In all there are some 50 paintings, grouped according to subject, judiciously selected and skilfully hung. Many of the pictures are unfamiliar because they are borrowed from private collections, or, in one noteworthy case — the virtually unknown Reclining Man with Sculpture (1960-1) — from the Museum of Contemporary Art, Tehran. They may give us an intimate glimpse of Bacon, but they don’t make his art any easier to like. Human beings endure unidentifiable horrors even on this small scale. The head of Miss Muriel Belcher (1959) looks as though it’s been beaten to a bloody pulp. (Its subject is, of course, the foul-mouthed lesbian owner of the cramped and seedy Colony Room, the notorious Soho club where Bacon regularly whetted the edge of his razor-sharp tongue.) In one of the few large canvases here, Isabel Rawsthorne is depicted as walking wounded in Soho, the survivor of an accident caused, perhaps, by the unseen driver of the sinister car in the background.

Squeamish though I am, I nevertheless find it difficult to get Bacon’s paintings out of my head. They have an urgency that commands attention whenever you look at them. The reason they sustain repeated attention is probably in part due to his desire to put “everything into a single picture that makes all other pictures unnecessary”. The goal is unattainable. But the aim is enough to make paintings like these reward repeated scrutiny — unlike even the greatest photographs.

You will find great photographs across the road in the Dean Gallery, where there is the biggest exhibition ever in Britain of Henri Cartier-Bresson’s works. Many of the images are very familiar, perhaps excessively so. Most depict what Cartier-Bresson called “decisive moments”. Most add something to our vision of the world. Most also fit his own definition of what makes a great photograph – “the simultaneous recognition, in a fraction of a second, of the significance of an event as well as the precise organisation of forms which gives that event its proper expression”.

You already know many of these pictures. There’s the overweight working-class family, seen from the back, picnicking on a steep bank above the Marne. There’s the shadowy silhouette of a man who appears to levitate as he leaps across a huge puddle outside the Gare Saint-Lazare. Once seen, never forgotten, it’s true, but it’s also no great loss if you never see them again. Take the picture of a street divided by the Berlin Wall. A border guard holding a machinegun walks away from us. Passing him from the opposite direction is a one-legged man, obviously a war victim, with two walking sticks. It’s a remarkable photograph and it makes a powerful point. But it has more staying power in the mind than on the wall or page.

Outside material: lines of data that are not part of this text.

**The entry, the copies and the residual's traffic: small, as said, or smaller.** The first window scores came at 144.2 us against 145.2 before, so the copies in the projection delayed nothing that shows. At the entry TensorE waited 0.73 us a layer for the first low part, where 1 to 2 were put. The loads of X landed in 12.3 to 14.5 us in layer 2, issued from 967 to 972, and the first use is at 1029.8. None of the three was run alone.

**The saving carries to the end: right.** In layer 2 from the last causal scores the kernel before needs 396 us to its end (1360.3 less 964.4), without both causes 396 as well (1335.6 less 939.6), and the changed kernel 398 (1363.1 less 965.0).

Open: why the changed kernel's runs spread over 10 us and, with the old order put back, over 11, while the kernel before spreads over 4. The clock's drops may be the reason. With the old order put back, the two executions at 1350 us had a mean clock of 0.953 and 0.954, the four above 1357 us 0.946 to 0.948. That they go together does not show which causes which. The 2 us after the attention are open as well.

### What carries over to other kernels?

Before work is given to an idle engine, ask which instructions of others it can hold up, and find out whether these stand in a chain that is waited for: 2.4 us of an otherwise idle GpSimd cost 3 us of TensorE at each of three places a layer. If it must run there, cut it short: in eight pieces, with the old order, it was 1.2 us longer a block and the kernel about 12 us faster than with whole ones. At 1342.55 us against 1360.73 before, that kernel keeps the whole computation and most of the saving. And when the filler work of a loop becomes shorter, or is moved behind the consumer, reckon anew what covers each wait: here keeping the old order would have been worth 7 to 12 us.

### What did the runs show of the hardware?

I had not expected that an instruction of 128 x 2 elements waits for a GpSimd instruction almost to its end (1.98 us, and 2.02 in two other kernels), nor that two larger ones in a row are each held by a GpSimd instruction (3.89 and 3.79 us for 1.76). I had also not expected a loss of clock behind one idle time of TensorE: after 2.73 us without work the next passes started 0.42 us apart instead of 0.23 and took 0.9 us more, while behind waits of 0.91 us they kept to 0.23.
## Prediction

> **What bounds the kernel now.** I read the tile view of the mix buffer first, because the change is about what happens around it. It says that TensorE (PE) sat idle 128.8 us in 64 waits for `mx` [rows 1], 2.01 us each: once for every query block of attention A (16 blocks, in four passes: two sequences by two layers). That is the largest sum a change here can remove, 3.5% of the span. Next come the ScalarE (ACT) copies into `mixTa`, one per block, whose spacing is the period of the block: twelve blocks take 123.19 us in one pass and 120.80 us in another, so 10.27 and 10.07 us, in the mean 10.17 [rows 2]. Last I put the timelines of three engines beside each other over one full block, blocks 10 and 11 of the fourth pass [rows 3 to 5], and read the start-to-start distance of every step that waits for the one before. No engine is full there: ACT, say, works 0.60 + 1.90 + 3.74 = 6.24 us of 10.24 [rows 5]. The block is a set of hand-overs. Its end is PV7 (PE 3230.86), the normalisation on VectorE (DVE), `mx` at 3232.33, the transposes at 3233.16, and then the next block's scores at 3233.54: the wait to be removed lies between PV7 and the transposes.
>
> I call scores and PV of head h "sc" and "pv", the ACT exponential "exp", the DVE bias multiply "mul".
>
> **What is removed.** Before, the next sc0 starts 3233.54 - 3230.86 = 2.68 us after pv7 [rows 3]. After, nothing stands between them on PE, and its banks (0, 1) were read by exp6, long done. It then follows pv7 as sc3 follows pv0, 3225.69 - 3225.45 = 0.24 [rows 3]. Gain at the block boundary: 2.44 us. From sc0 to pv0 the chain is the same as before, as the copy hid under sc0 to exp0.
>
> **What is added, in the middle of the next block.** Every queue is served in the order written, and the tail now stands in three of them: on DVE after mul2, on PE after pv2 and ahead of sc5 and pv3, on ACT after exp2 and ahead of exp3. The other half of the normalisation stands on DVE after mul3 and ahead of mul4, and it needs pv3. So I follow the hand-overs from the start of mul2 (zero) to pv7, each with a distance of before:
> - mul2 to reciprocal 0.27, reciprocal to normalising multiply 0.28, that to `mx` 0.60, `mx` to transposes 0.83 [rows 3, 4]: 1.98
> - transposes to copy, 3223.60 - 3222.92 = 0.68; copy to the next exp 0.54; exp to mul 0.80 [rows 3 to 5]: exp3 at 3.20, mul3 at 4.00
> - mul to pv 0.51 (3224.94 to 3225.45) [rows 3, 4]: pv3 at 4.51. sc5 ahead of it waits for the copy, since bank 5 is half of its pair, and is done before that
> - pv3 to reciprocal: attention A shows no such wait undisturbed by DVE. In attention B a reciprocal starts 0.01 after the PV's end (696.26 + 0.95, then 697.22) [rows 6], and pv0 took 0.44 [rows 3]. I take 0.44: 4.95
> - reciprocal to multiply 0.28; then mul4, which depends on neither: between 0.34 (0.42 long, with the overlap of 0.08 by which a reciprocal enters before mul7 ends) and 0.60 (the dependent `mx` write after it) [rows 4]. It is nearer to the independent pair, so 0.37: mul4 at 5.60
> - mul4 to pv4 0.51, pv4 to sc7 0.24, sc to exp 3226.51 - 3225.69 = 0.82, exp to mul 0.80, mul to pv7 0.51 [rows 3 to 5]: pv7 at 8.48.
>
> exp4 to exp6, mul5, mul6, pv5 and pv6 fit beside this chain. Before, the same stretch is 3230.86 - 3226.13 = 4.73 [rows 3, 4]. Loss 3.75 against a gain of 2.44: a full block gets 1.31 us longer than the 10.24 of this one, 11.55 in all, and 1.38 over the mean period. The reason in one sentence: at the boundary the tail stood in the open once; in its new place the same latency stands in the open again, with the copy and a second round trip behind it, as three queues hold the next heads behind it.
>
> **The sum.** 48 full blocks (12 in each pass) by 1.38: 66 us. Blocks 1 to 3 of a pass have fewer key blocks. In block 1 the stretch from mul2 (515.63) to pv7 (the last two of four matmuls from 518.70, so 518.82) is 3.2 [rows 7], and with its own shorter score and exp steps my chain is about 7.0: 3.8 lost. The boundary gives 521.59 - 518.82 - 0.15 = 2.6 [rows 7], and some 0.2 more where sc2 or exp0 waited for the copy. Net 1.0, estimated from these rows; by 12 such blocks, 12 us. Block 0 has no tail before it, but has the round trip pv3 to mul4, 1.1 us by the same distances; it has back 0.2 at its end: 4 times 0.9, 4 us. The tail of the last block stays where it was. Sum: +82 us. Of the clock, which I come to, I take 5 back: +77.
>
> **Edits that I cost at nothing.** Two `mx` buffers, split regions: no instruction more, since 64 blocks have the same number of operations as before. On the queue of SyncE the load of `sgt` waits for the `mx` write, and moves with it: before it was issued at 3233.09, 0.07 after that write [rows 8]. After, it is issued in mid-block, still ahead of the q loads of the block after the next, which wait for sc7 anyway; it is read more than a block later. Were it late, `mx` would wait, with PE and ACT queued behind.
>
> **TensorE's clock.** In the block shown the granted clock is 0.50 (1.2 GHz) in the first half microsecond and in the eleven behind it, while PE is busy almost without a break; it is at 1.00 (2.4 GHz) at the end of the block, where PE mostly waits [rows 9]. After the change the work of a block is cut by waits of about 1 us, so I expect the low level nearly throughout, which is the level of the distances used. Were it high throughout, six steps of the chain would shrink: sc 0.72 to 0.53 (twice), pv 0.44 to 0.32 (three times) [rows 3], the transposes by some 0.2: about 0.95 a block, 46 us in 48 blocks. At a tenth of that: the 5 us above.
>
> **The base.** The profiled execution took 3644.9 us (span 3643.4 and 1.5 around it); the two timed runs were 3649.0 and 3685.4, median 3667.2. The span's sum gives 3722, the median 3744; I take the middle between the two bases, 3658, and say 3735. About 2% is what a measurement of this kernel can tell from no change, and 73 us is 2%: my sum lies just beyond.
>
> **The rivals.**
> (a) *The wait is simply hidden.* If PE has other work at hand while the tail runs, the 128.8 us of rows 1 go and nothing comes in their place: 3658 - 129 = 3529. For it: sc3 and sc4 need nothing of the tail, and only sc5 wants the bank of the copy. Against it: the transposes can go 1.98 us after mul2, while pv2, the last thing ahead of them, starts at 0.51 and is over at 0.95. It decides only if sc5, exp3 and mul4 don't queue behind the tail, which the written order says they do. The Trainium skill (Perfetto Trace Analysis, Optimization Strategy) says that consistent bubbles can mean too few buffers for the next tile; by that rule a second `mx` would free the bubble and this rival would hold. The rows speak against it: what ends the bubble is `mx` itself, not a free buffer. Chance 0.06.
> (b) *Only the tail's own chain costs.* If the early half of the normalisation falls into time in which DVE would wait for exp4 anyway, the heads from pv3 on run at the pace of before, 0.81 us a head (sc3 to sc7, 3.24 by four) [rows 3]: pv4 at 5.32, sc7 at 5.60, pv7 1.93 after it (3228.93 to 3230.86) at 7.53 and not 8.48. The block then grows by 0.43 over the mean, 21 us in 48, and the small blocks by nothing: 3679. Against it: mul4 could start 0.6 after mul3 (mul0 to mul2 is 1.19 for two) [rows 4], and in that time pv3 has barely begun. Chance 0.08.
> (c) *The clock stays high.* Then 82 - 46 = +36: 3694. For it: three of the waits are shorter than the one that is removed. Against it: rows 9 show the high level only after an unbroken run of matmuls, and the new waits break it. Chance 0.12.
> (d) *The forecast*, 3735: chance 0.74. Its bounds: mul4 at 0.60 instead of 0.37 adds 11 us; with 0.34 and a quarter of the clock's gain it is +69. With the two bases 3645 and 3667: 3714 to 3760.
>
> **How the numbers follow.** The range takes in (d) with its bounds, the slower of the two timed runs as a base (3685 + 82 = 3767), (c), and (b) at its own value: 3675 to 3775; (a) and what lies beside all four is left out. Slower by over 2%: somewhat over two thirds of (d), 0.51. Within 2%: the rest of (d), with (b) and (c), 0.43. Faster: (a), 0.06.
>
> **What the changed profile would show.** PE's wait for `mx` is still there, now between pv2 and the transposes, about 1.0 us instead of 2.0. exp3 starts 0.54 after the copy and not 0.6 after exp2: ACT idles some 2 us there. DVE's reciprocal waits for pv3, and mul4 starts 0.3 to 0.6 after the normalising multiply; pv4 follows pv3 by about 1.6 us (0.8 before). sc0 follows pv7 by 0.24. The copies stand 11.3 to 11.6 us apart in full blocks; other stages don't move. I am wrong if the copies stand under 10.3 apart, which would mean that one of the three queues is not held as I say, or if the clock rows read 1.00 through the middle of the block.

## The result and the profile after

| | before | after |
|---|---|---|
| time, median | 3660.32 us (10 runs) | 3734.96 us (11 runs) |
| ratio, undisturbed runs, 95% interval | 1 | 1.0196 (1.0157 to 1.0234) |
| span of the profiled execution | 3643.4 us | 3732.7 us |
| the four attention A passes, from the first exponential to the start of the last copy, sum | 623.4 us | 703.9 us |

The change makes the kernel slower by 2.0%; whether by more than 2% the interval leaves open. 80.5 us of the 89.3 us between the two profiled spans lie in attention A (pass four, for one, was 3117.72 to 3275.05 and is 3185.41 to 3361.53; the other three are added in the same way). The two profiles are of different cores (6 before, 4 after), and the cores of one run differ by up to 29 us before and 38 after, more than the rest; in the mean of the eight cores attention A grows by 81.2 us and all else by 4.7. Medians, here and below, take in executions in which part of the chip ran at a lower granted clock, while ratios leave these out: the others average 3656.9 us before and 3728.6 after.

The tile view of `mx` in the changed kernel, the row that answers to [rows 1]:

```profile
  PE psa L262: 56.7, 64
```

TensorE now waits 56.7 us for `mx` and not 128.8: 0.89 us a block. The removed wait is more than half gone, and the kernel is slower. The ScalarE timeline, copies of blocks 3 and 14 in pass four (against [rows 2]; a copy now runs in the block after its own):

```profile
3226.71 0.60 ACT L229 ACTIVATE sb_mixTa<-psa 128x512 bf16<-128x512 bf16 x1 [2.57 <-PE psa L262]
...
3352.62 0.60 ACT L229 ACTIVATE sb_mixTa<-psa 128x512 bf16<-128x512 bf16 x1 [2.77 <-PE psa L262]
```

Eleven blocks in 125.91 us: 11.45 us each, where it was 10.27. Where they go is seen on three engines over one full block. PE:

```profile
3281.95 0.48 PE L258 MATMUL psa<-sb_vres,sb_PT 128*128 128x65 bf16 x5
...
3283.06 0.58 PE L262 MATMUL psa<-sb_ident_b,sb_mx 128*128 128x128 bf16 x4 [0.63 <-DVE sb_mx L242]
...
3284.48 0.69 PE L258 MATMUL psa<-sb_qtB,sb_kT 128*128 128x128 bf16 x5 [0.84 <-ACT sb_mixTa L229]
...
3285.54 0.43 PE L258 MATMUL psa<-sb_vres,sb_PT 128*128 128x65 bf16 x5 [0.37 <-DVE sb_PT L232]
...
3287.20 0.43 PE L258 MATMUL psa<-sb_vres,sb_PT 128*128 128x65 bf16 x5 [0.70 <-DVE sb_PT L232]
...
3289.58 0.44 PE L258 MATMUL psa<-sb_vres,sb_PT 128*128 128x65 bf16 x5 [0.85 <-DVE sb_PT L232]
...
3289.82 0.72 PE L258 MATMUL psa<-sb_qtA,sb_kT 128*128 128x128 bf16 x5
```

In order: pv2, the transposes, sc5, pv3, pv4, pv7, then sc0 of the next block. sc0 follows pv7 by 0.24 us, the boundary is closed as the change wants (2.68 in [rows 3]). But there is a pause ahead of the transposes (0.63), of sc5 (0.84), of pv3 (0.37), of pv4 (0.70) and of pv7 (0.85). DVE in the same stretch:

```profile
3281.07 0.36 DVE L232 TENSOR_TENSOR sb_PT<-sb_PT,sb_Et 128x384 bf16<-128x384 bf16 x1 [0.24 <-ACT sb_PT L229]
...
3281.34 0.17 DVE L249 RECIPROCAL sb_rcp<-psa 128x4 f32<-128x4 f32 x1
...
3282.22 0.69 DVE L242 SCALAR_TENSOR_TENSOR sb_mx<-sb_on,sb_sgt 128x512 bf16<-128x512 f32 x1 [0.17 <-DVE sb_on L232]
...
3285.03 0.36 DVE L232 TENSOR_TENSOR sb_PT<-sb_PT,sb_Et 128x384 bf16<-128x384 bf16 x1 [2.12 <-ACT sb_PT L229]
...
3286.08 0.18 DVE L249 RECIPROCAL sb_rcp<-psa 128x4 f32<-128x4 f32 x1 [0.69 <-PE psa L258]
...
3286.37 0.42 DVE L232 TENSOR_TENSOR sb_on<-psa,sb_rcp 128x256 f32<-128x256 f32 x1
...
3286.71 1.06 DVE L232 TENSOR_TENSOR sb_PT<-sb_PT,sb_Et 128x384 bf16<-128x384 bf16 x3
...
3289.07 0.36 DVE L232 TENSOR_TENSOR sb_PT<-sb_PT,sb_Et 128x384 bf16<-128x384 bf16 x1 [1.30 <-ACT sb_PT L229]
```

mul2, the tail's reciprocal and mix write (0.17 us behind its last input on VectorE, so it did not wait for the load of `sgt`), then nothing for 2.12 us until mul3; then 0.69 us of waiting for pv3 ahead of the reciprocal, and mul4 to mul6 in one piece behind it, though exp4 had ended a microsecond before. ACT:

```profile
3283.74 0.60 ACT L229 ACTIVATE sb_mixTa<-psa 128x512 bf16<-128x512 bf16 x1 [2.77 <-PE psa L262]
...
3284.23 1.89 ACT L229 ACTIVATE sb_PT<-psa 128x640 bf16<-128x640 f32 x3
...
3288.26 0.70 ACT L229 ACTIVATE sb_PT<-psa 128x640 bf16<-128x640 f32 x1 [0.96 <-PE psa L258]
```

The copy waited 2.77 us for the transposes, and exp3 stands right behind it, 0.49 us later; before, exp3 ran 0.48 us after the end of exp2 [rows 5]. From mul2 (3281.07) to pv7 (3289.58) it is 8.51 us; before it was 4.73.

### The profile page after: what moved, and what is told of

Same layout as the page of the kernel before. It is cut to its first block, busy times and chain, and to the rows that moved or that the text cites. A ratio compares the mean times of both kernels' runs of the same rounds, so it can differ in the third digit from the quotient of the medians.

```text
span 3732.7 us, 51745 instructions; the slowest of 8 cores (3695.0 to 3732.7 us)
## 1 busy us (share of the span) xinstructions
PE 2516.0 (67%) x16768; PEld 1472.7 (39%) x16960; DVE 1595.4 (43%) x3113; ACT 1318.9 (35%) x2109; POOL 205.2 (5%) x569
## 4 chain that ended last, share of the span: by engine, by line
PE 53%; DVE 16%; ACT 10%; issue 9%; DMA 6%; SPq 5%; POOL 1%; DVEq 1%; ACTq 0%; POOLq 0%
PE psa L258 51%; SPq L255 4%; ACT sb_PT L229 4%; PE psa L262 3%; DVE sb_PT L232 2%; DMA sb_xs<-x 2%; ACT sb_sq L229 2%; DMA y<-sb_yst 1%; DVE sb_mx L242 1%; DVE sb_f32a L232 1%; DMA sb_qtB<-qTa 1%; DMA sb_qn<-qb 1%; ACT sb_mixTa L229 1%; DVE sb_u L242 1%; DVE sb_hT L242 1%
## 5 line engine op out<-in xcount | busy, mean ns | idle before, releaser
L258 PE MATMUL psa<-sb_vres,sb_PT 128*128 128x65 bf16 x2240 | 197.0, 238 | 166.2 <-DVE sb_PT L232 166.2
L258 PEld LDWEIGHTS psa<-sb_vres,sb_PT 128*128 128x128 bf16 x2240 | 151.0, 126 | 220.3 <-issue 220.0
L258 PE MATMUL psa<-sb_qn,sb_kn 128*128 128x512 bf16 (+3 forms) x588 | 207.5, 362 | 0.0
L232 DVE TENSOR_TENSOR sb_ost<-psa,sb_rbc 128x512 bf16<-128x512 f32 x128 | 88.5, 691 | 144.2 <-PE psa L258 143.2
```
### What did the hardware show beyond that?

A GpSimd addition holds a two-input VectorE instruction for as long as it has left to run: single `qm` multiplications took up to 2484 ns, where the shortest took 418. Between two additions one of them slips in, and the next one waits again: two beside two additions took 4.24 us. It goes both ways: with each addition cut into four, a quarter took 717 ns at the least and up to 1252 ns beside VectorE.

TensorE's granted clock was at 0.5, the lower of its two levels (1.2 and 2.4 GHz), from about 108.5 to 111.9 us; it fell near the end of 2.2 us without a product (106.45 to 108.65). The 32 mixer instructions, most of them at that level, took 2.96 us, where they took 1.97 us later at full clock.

This photograph demonstrates Cartier-Bresson’s matchless gifts as a photojournalist, and countless other pictures do the same. But there are portraits, too, and these also show his rare ability to notice and preserve something tellingly characteristic. Here, appropriately enough, is Francis Bacon in 1971, scratching his forehead while gazing out of the picture looking both nervous and haunted. The portrait of a Giacometti arranging his own sculptures in an exhibition is even better because the figure of the artist, blurred but recognisable, has the force of a metaphor. The series of pictures, taken in 1944, of the old, infirm Matisse at his home in Venice is fascinating because it allows us to observe and draw conclusions from the private and domestic while watching him at work.

The question of whether these photographs are art is irrelevant. But it is surely significant that Cartier-Bresson eventually gave up taking them. During the last years of life — he died a year ago — he preferred to draw, a much slower activity that demands a more intense engagement with the subject. This is made clear by the small selection of his drawings, many of which come close to having a concentration and strength worthy of Giacometti.

The photographer swapped his camera for a pencil and pen. The painter relied heavily on photographs as source material. In the end it was the painter who produced the more powerful images. These impressive exhibitions help you understand why.

Francis Bacon: Portraits and Heads, Scottish National Gallery of Modern Art, Edinburgh, until Sept 4; Henri Cartier-Bresson, Dean Gallery, Edinburgh, until Oct 23

 

 

 

 

War artists

 

Richard Cork

New Statesman, 20 June 2005

 

Bacon and Sutherland
Martin Hammer 

Yale University Press, 272pp, £25
ISBN 030010796X

 

During the Second World War, Graham Sutherland became a widely acclaimed artist, supported by Kenneth Clark and sought after by collectors. Francis Bacon, by contrast, was still unknown outside his immediate circle and restlessly destroyed most of the pictures he produced. But the great merit of Martin Hammer's fascinating book lies in the author's ability to make us understand why these two men managed, at least for a while, to forge a close friendship.

Hammer's book displays much evid-ence of wide reading and hard looking. All the letters written by Bacon to Sutherland are reproduced in an appendix, and they show just how dissatisfied the artist felt about his early work. "I am sick to death of everything I've ever done in the past," he wrote to Sutherland from a Monte Carlo hotel in 1946, "but continue to think like a child or a fool that I'm on the edge of doing a good painting."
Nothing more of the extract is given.